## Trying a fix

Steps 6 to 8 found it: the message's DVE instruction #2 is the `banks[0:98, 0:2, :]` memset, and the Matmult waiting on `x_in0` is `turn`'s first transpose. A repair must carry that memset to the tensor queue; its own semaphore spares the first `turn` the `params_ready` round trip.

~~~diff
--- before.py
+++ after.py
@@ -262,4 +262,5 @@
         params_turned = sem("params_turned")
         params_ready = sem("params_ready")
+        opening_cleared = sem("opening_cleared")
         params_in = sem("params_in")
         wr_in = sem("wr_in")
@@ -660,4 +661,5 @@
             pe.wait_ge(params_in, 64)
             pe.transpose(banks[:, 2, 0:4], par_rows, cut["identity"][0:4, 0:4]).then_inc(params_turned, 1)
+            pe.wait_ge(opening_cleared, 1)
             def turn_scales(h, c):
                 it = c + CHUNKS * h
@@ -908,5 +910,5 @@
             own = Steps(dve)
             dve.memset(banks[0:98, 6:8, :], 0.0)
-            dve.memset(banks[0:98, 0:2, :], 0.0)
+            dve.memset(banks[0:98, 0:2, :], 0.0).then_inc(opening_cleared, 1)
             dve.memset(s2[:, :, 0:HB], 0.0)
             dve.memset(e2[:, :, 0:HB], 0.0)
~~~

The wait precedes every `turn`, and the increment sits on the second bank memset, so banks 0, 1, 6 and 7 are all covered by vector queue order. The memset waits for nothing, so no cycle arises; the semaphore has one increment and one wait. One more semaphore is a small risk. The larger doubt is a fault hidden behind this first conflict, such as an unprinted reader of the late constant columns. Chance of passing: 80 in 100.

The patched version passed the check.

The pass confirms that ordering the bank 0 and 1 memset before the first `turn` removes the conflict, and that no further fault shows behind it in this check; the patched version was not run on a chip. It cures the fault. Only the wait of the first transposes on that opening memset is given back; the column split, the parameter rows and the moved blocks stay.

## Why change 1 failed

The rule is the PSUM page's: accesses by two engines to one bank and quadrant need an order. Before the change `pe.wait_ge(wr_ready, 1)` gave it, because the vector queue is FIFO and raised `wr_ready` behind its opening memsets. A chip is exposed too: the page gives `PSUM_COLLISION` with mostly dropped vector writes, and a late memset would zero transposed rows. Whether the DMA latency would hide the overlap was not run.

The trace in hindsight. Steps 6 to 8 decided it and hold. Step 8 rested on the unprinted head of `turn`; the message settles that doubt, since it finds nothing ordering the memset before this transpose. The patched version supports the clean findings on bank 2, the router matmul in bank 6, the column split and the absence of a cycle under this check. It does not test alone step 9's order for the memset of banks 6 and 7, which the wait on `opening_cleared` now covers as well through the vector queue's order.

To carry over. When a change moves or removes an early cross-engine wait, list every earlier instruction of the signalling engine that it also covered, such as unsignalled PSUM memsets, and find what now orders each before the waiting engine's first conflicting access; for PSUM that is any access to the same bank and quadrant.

****************

• _WORK ORDER_:
Once the line with "The pass confirms" is found in the records above, print exactly that line and every line after it through the line with "The rule is".

• _RESPONSE AREA_:
The pass confirms that ordering the bank 0 and 1 memset before the first `turn` removes the conflict, and that no further fault shows behind it in this check; the patched version was not run on a chip. It cures the fault. Only the wait of the first transposes on that opening memset is given back; the column split, the parameter rows and the moved blocks stay.

## Why change 1 failed

The rule is the PSUM page's: accesses by two engines to one bank and quadrant need an order. Before the change `pe.wait_ge(wr_ready, 1)` gave it, because the vector queue is FIFO and raised `wr_ready` behind its opening memsets. A chip is exposed too: the page gives `PSUM_COLLISION` with mostly dropped vector writes, and a late memset would zero transposed rows. Whether the DMA latency would hide the overlap was not run.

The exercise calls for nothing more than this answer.